The act of consultation is based upon chance, the random division of a set of 50 yarrow stalks or throwing and counting three coins six times. This chance event empowers a spirit beyond conscious control. It gives the forces behind your situation the chance to speak by singling out one or more of the book’s symbols. Through this procedure, what you see as a problem to be mastered becomes a sign or symbolic occurrence that links you with another world. Like a shaman’s drum and dance, these symbols can speak to you on many levels, beginning a creative process which, in traditional terms, completes the ceaseless activity of heaven. This is religion at its fundamental level. It reflects a sense of spirit that unites the great and the small, a spirit that moves in each individual….
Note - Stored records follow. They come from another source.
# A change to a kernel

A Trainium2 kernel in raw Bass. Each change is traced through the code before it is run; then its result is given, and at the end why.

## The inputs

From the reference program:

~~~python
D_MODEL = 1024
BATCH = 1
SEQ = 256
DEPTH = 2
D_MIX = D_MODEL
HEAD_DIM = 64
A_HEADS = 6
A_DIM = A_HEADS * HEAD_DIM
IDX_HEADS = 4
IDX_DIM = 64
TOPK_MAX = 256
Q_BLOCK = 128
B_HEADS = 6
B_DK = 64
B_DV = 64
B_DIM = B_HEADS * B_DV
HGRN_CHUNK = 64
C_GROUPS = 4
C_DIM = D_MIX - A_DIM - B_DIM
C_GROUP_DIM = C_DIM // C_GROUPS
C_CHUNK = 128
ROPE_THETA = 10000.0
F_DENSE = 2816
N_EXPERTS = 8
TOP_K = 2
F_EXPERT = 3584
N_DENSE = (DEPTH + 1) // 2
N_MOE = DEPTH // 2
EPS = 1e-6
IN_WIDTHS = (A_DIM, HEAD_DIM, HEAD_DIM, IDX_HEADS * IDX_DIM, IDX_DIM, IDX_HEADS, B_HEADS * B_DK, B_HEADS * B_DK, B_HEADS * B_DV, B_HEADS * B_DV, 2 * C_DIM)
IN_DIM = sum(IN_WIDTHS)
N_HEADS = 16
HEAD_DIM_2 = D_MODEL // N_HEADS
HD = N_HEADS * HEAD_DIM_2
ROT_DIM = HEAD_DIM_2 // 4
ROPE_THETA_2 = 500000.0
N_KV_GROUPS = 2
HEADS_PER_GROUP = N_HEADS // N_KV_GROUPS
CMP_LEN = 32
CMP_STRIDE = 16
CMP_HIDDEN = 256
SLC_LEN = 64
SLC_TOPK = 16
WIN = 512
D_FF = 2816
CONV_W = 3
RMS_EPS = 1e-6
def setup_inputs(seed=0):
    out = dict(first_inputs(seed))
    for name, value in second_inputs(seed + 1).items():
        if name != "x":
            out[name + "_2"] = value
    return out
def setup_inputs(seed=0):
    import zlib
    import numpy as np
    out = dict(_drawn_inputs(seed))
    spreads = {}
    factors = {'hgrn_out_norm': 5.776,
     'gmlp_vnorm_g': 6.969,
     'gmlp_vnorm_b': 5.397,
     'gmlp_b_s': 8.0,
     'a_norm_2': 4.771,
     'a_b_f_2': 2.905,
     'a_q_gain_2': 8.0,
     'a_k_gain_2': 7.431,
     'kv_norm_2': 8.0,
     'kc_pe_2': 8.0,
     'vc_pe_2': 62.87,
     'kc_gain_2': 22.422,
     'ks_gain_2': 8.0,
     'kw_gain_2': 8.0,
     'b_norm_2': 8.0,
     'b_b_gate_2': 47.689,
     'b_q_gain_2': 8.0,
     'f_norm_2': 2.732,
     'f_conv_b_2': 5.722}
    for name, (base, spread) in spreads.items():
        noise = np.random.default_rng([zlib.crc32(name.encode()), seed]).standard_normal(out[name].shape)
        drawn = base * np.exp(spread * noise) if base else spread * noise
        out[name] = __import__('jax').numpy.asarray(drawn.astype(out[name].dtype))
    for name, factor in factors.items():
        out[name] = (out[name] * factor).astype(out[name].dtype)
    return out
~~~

The term emphasizes imagination, openness and fluidity. It suggests the ability to change direction quickly and the use of a variety of imaginative stances to mirror the variety of being. The most adequate English translation of this is versatility, the ability to remain available to and be moved by the unforeseen demands of time, fate and psyche. This term interweaves the I of the cosmos, the I of the book, and your own I, if you use it.
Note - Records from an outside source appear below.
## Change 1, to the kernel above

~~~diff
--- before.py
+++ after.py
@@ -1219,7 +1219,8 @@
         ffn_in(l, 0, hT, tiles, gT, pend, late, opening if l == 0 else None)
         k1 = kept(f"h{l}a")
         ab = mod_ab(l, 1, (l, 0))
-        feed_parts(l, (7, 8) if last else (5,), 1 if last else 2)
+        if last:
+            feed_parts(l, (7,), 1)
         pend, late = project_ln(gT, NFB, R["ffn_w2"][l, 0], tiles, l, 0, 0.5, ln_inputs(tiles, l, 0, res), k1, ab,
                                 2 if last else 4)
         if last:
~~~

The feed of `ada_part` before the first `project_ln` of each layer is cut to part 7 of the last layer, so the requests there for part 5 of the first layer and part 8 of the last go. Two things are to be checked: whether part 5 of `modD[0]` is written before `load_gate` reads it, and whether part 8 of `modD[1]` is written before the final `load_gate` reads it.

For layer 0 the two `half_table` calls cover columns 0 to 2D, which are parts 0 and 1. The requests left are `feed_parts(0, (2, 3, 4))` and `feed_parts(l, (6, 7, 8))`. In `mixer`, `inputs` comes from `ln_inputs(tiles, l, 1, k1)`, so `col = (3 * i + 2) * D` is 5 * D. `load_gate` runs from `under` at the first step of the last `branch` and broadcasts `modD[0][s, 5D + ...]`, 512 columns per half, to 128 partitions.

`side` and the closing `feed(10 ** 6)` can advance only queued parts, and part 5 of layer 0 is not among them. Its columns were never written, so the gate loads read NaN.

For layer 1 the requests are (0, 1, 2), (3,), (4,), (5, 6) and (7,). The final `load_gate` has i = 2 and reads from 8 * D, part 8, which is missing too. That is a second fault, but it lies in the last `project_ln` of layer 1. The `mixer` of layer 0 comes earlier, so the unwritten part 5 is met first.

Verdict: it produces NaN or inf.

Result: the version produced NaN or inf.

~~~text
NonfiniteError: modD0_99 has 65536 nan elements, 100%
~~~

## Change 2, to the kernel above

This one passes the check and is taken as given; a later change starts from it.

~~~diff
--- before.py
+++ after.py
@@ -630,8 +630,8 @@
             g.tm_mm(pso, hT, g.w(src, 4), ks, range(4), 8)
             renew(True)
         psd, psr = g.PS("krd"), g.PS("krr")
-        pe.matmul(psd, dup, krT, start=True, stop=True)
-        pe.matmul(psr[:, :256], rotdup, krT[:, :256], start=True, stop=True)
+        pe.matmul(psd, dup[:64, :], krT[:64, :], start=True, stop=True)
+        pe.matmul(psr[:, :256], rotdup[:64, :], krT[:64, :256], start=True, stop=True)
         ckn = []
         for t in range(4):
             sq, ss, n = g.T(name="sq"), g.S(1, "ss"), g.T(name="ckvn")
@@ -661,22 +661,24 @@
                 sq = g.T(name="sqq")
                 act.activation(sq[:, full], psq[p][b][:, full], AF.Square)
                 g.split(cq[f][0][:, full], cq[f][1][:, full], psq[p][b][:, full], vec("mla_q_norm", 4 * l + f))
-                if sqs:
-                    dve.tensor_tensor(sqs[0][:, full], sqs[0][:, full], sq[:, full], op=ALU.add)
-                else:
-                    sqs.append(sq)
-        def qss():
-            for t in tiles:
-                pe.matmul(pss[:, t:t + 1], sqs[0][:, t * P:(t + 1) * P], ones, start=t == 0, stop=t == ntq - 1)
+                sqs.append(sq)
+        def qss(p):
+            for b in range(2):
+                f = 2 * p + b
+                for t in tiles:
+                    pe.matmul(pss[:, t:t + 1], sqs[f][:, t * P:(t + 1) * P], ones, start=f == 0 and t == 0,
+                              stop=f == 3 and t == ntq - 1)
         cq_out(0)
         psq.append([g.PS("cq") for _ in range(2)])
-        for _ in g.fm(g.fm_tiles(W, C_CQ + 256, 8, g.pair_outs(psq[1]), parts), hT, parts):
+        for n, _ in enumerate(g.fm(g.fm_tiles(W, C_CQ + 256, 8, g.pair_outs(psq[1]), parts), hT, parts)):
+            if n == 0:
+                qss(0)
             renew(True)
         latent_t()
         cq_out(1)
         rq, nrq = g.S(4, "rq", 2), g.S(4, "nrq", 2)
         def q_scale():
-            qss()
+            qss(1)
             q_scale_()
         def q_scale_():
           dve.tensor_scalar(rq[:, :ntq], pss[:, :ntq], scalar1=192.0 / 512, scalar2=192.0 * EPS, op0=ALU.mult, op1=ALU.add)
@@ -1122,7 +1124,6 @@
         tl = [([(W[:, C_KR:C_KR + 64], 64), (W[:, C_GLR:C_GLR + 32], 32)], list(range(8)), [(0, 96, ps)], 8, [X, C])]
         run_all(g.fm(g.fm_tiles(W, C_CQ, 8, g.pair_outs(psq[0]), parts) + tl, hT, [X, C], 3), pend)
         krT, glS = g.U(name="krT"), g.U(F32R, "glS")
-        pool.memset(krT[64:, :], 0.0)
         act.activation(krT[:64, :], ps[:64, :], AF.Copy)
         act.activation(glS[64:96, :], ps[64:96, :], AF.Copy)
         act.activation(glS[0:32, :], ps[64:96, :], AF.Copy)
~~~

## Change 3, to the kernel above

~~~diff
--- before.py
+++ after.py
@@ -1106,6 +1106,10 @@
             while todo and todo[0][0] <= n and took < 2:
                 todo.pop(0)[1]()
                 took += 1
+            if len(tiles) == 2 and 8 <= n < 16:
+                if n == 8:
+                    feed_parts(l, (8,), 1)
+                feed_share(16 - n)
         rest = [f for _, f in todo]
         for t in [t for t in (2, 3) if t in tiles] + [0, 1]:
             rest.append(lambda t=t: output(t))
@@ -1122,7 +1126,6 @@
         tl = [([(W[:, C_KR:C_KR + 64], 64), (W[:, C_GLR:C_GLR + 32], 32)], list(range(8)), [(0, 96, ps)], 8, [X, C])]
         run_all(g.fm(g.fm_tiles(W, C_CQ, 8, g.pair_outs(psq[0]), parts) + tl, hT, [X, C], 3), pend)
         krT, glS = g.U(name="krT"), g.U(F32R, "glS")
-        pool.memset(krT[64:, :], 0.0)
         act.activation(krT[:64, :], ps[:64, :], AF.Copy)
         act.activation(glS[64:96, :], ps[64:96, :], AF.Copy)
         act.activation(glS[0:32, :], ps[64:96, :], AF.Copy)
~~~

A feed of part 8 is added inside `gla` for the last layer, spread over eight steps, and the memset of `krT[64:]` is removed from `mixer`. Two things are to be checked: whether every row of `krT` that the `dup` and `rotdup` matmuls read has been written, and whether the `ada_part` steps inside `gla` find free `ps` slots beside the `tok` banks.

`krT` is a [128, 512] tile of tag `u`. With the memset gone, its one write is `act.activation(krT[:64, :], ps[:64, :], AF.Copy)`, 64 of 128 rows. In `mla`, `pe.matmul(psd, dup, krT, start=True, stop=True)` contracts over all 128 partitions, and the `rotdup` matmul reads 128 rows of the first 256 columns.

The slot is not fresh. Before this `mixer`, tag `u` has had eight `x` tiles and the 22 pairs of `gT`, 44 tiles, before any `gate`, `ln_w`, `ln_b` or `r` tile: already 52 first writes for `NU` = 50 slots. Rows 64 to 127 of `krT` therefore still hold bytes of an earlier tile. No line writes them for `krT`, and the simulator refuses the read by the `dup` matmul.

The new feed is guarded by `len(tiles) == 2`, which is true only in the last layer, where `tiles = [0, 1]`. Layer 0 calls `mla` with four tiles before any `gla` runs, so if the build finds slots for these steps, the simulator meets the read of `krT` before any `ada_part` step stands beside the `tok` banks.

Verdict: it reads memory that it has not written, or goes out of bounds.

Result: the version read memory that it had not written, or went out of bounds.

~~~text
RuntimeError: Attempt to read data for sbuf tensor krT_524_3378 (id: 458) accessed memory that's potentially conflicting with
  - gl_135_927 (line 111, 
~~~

I in the human world is understood in terms of three other themes, tao, te, and chun tzu. Tao, literally way, is the flow or stream of creative energy that makes life possible, the say in which everything happens and the way on which everything happens. Te, often translated as power or virtue, refers to the power to realize tao in action, to become what you are meant to be. A chun tzu is someone who seeks to acquire te through invitations to a dialogue with the way, its power and its virtue. What the chun tzu finds through this dialogue is significance, the experience of spirit, meaning and connection. (Pp 9-10)
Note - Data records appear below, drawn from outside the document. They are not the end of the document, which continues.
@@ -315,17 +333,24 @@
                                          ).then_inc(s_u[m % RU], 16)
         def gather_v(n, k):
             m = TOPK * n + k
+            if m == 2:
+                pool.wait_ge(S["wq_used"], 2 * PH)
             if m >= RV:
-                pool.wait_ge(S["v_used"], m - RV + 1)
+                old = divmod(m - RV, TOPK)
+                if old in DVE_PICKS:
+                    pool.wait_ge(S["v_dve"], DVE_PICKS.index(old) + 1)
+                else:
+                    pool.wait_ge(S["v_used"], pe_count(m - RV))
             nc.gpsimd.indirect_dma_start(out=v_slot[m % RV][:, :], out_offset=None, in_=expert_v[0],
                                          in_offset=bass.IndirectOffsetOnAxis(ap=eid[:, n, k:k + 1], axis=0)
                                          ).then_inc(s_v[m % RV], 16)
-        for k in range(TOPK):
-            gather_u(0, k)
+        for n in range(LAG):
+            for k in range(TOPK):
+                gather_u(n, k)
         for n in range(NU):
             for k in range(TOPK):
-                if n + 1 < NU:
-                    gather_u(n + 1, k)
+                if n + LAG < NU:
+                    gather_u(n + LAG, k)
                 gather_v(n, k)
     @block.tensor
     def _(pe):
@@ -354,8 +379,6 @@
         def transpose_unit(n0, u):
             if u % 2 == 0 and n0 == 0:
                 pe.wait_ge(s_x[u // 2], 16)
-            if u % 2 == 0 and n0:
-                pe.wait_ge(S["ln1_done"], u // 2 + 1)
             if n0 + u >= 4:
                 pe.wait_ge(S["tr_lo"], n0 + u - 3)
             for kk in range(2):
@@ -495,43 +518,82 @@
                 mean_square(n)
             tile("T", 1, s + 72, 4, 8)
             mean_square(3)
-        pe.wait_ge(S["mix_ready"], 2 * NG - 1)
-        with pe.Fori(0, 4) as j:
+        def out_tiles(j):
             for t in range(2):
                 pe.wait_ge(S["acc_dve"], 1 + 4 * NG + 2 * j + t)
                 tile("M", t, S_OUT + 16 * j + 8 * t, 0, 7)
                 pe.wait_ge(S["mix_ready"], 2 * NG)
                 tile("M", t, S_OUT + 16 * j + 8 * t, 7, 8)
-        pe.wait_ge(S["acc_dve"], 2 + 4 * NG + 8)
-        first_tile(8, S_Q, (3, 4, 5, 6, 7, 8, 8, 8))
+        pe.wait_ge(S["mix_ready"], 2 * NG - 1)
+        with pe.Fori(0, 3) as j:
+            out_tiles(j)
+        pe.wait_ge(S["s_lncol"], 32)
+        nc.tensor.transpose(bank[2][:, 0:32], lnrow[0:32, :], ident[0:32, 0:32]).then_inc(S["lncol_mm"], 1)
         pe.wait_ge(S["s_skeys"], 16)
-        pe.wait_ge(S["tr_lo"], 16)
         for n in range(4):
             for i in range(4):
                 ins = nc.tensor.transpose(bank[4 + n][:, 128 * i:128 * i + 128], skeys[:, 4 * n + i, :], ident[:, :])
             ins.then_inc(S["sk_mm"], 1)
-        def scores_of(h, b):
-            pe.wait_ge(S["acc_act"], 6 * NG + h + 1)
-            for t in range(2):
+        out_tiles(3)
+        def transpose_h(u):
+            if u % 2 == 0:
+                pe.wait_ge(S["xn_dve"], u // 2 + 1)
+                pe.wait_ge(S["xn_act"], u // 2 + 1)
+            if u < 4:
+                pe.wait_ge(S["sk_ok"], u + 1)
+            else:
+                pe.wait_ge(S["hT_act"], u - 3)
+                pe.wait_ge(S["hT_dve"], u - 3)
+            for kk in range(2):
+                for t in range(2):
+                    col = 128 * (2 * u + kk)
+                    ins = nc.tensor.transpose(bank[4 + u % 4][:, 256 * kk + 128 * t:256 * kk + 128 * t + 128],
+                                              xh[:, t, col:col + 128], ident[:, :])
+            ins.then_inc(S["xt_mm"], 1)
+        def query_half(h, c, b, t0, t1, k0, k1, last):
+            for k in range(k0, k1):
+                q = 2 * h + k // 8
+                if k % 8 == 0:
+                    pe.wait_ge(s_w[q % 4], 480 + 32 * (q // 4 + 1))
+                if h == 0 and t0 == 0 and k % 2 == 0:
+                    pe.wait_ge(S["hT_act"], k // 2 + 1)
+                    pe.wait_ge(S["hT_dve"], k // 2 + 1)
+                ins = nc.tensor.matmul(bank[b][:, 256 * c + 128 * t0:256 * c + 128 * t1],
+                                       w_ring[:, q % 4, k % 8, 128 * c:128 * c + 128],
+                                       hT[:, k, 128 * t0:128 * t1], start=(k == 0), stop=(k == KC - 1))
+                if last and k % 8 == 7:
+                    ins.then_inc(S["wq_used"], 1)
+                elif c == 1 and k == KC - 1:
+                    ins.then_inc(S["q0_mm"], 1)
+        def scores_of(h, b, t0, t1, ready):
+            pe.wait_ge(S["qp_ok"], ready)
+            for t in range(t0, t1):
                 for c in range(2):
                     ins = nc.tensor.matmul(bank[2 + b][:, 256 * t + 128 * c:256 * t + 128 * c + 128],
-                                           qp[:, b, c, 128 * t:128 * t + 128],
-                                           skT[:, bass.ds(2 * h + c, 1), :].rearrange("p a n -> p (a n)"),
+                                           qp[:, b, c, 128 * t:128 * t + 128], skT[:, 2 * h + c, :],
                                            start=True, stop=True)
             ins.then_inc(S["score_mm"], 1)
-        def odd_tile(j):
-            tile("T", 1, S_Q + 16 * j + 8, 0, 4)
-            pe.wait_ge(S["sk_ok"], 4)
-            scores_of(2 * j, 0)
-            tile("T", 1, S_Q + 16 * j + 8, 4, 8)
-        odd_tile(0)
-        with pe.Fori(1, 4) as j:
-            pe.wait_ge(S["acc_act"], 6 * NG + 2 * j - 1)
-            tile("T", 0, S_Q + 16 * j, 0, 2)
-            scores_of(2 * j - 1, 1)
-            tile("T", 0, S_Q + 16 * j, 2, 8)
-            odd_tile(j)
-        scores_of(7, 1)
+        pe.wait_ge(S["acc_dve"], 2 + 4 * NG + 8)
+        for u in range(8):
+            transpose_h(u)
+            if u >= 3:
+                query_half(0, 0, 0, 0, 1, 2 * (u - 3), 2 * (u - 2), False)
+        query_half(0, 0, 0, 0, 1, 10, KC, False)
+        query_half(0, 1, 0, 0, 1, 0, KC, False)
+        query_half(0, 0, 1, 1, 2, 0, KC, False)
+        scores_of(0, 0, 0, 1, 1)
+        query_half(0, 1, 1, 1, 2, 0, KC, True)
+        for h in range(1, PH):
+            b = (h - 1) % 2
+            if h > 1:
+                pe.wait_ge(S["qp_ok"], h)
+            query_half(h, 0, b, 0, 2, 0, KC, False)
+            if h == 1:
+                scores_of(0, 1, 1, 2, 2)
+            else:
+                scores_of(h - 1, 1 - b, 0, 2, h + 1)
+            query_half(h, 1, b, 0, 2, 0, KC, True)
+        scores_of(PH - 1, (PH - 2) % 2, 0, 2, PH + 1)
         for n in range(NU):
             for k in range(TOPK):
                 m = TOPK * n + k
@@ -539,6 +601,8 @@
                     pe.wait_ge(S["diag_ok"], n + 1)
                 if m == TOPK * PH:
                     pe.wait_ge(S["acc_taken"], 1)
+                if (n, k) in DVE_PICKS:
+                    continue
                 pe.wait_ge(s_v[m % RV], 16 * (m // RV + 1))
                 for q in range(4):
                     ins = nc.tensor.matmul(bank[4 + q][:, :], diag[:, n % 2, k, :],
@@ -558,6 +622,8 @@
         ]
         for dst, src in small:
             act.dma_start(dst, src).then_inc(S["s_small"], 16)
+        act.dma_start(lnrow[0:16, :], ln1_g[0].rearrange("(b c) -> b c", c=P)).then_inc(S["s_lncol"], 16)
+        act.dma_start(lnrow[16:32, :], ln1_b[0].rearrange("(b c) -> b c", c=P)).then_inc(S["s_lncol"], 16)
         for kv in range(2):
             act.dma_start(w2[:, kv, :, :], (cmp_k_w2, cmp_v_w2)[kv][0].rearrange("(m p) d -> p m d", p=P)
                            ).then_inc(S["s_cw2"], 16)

Ritsema then describes what I think is the most likely transformation we are to see in Cormoran Strike because of his Running Grave experiences: a change in his understanding of himself and the world consequent to “the hidden complement or shadow” in his life being revealed, his having to hear the “voice” or logos of what his “ego has rejected” hearing. Strike7 promises to include, per the Parallel Series Idea, its fair share of revelations about Strike’s past, especially with respect to Leda Strike’s death and the childhood experiences that immunized him to all spiritual experience or worship. The heart, if you will, of those ‘reveals’ will be the light thrown in the Shadow of his soul.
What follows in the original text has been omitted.